By Lisa Vives
Presidents from five West African countries are stepping up efforts to end a crisis in Mali which threatens to topple the President of that troubled country.
The five regional leaders, Malian government officials and members of the opposition were meeting since the previous week following a month of street protests by tens of thousands of Malians that sparked clashes with police in which the United Nations says at least 14 protesters died.
Malians are said to be furious over government foot dragging on entrenched corruption, disputed local election results and army losses to jihadists.
Mahamadou Issoufou, President of Niger and current chair of ECOWAS, a 15-member regional, political and economic union, pledged that strong measures were being planned to resolve the crisis in Mali.
The opposition, called M5-RFP and headed by Mahmoud Dicko, a Muslim cleric, warned that protests would continue until Malian President Ibrahim Boubacar Keita stepped down. After a final meeting late last Thursday, Dicko told journalists there had been no progress, and nothing had been offered at the moment that was acceptable to them.

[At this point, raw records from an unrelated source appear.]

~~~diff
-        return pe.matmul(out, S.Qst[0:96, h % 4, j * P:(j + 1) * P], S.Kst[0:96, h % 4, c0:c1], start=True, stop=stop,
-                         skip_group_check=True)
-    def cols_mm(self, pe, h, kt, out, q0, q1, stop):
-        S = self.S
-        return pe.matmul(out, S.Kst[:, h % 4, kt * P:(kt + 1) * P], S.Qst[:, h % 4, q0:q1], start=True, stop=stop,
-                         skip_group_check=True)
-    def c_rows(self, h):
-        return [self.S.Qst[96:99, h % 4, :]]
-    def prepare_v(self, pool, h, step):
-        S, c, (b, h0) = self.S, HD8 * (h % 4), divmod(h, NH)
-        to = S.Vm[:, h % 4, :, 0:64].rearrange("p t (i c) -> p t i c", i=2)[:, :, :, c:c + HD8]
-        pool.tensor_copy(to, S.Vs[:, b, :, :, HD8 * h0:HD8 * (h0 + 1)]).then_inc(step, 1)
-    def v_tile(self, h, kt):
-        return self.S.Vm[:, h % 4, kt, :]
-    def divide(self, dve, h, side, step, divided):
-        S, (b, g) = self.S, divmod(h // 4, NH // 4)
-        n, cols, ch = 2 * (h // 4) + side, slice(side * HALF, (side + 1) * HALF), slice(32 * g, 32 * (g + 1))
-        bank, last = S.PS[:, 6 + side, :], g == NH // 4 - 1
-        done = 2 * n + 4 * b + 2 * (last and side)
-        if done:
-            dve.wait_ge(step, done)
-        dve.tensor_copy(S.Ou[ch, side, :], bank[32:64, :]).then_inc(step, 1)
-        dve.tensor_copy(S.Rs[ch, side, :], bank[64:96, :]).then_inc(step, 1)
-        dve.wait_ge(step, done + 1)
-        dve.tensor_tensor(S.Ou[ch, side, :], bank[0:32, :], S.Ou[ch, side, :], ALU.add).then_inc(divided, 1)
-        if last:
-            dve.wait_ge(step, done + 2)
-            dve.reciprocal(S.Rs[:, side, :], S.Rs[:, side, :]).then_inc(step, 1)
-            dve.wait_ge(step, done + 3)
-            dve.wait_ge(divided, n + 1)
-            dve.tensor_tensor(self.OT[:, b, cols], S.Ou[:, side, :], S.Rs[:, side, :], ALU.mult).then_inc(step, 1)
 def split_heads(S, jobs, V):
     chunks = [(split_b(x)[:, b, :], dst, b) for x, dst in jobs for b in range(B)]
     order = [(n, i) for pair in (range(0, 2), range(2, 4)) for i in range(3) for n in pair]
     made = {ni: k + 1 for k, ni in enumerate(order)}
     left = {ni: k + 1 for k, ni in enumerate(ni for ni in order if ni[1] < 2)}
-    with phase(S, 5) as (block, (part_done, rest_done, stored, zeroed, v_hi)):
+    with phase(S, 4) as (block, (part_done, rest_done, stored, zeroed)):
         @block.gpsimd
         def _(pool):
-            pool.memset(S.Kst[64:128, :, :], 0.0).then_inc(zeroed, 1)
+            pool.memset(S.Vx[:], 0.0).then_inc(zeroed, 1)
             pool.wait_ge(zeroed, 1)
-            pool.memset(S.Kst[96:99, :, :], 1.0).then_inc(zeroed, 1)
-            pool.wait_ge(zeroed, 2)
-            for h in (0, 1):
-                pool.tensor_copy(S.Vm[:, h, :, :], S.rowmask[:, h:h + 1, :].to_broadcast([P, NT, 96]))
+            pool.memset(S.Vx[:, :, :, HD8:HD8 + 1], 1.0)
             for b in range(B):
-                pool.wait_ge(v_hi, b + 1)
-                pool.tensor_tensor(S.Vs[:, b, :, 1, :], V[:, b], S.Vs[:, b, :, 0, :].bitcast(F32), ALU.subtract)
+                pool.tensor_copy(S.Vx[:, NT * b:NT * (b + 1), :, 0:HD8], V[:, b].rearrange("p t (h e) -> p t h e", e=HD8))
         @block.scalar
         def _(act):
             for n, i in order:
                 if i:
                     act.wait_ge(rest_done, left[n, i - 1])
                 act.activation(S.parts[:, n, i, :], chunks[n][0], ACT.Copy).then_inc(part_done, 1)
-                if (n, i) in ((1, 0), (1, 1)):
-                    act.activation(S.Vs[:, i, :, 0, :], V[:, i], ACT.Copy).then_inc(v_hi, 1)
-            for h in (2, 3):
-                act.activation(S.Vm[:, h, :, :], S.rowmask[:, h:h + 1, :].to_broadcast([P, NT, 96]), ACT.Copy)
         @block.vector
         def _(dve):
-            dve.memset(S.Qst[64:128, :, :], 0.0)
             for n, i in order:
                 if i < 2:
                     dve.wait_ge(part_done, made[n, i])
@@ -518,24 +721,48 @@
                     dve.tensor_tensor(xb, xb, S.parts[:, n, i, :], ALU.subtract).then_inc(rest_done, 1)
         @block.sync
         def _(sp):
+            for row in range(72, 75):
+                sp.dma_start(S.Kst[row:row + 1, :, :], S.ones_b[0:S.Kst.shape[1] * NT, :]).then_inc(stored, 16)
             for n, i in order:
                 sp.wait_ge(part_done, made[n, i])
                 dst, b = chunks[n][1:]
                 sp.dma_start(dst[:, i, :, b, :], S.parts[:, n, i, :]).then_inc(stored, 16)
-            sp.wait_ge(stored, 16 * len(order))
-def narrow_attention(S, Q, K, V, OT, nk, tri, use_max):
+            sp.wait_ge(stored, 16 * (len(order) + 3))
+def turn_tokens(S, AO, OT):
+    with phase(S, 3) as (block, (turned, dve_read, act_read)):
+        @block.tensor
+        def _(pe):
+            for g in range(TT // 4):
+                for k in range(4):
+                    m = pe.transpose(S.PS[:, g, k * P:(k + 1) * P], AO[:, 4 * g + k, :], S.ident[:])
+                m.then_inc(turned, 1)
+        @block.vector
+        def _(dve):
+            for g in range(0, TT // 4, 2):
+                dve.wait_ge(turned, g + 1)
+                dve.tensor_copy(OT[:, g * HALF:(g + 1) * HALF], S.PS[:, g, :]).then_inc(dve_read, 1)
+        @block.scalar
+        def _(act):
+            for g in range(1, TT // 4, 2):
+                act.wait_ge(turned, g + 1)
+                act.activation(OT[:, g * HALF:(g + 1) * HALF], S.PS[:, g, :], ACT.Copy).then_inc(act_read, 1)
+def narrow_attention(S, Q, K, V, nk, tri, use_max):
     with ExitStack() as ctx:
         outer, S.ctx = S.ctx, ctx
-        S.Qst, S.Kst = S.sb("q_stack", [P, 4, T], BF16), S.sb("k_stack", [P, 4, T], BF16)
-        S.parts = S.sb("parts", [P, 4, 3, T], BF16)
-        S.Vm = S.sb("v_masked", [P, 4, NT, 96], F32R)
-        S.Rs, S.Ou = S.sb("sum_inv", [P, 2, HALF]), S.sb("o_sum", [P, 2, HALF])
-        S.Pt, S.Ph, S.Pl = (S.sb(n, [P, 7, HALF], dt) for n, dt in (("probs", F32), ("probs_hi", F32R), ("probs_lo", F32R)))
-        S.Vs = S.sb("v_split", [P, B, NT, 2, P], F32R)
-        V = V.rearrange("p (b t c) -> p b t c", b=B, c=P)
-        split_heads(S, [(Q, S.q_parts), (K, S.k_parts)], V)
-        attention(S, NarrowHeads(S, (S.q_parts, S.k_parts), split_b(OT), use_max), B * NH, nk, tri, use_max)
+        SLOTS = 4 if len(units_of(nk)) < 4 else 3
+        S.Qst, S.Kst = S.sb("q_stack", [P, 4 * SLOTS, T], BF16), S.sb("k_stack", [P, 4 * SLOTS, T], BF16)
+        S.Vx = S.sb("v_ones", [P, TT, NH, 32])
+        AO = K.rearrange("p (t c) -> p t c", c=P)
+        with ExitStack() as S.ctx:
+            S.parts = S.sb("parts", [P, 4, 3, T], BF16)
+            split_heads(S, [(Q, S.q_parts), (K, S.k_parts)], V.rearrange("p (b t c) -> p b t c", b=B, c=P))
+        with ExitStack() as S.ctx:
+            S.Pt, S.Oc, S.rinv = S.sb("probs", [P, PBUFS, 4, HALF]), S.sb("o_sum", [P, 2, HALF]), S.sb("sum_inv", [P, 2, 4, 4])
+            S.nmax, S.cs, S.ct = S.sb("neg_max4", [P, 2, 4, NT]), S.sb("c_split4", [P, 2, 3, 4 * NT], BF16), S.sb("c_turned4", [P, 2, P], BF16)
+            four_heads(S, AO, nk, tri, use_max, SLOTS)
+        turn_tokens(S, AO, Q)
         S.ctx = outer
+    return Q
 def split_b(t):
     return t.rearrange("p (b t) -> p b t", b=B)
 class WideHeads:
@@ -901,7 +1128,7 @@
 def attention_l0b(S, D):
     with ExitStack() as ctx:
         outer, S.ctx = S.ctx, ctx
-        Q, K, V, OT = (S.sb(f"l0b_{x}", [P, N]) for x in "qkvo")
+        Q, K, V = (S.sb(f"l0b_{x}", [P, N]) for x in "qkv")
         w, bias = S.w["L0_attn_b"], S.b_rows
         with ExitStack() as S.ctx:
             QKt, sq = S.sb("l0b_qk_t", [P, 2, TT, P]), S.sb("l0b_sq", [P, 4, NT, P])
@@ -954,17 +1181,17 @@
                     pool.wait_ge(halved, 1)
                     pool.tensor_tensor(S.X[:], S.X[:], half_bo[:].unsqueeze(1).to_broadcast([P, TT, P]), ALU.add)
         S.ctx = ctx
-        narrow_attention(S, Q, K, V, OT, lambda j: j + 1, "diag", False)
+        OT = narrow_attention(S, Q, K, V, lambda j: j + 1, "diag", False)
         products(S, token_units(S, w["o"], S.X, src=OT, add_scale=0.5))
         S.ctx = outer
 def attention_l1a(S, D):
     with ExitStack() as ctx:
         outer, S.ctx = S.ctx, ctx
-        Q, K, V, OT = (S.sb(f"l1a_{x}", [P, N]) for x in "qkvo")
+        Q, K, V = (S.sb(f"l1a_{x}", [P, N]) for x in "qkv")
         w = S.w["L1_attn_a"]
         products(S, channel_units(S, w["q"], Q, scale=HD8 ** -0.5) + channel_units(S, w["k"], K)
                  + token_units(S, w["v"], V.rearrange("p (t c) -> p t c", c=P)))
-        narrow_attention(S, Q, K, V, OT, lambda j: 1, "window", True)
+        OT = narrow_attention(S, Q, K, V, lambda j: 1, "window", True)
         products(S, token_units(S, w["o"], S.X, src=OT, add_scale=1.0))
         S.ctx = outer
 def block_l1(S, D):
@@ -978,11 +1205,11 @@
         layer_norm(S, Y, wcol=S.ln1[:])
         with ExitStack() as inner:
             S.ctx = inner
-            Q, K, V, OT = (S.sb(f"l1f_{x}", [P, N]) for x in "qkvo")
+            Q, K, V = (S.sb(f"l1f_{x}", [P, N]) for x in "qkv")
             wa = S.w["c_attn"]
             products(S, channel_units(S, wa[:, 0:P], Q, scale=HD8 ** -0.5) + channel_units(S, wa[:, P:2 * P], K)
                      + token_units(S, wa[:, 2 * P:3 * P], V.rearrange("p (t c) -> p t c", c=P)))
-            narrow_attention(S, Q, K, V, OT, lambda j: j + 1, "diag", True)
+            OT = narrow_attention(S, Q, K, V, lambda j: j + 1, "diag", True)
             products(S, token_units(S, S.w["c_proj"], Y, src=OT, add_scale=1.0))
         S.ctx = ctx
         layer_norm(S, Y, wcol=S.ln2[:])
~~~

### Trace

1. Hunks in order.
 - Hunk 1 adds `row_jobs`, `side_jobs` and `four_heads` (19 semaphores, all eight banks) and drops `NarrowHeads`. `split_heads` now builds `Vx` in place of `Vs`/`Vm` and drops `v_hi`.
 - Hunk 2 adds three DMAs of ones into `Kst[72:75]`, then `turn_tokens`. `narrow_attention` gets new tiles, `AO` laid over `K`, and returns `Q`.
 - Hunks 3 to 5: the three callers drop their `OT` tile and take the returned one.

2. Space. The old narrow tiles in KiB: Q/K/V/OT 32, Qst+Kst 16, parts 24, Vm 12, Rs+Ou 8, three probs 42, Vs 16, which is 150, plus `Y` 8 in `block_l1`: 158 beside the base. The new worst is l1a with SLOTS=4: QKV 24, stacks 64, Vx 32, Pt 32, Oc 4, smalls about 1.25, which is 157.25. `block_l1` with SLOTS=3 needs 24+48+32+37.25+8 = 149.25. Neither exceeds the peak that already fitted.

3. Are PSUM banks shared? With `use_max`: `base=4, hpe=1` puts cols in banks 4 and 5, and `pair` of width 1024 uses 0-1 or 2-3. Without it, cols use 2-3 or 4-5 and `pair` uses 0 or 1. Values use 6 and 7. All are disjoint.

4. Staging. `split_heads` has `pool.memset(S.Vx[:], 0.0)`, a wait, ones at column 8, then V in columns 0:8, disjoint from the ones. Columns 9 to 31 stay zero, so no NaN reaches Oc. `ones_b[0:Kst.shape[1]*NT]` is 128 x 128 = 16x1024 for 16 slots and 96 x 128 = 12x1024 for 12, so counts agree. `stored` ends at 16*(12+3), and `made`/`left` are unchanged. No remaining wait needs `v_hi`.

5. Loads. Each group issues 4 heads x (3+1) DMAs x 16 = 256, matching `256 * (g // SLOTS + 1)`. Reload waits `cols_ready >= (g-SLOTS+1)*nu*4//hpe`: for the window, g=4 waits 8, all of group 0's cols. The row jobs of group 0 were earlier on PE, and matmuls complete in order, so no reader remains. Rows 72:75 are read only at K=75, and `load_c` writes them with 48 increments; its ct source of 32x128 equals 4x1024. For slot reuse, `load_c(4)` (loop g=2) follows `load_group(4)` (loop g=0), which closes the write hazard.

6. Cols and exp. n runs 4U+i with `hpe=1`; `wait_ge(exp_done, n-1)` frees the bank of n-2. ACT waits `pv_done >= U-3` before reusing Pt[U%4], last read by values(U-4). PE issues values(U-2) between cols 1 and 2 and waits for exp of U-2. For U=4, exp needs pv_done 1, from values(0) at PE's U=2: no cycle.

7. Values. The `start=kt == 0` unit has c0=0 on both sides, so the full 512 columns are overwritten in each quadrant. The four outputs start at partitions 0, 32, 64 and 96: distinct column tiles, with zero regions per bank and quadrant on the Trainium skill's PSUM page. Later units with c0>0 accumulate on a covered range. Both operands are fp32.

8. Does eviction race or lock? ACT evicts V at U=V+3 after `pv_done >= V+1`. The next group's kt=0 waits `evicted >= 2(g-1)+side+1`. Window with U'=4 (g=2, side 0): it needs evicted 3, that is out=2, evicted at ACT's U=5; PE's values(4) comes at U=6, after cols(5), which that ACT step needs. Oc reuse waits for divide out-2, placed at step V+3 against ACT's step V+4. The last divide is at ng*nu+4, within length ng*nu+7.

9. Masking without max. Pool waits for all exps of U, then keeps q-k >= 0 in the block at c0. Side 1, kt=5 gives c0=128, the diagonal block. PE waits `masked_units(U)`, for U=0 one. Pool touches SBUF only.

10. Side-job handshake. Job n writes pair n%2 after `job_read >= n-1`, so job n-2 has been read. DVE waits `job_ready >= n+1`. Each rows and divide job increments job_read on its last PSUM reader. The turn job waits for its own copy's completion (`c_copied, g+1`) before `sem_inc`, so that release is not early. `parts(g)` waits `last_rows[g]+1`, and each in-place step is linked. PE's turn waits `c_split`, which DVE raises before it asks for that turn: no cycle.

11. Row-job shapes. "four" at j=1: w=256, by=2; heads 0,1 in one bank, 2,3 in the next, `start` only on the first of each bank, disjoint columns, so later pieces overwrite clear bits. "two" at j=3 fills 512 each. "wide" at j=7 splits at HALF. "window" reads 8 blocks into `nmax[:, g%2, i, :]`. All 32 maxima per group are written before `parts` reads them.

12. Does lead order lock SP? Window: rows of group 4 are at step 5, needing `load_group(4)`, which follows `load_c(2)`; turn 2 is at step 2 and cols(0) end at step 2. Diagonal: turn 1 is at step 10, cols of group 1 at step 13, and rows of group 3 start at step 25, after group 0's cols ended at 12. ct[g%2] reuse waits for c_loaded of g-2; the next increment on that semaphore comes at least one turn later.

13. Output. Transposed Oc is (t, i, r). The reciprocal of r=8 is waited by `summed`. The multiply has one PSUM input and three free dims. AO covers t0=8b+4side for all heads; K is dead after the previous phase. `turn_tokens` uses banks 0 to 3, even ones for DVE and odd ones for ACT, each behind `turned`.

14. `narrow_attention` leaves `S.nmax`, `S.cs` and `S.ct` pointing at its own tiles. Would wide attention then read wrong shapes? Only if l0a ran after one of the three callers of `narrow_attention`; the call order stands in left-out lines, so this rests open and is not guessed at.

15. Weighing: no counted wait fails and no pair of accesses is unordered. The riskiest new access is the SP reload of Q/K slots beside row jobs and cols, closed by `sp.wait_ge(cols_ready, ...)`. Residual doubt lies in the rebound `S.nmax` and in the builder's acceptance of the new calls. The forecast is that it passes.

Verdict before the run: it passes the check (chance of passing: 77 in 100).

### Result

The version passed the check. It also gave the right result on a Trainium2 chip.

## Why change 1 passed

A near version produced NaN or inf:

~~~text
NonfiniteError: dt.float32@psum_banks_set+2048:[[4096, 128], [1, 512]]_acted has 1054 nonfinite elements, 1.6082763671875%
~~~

“M5-RFP demands the resignation of Keita or the satisfaction of our demands,” which include the establishment of a committee of inquiry into civilian deaths and a transitional government, the group’s spokesman Nouhoum Togo told Reuters news service.
Niger’s Issoufou rejected the call for President Keita’s resignation. “There will be no unconstitutional change of power in the ECOWAS region,” Issoufou declared.
This won’t be the first time that ECOWAS has intervened to settle problems in Mali. A coup by disgruntled military over the management of the Tuareg rebellion in 2012 and raging inter-ethnic conflicts, predominantly pitting the Fulani against the Dogon communities, brought harsh sanctions by ECOWAS leaders.
According to Human Rights Watch, human rights situation in Mali deteriorated in 2019 as hundreds of civilians were killed in numerous attacks by armed Islamists in northern and central parts of the county allied to Al-Qaeda and the Islamic State. The Islamists targeted Malian security services, peacekeepers, international forces, and increasingly, civilians.
Malian security forces, in counterterrorism operations, also subjected numerous suspects to severe mistreatment and several died in custody or were forcibly disappeared.
A U.N. force, called MINUSMA, established by the U.N. Security Council in 2013, continues to work in the country with a total of more than 15,000 personnel and 15,209 military personnel, police and others.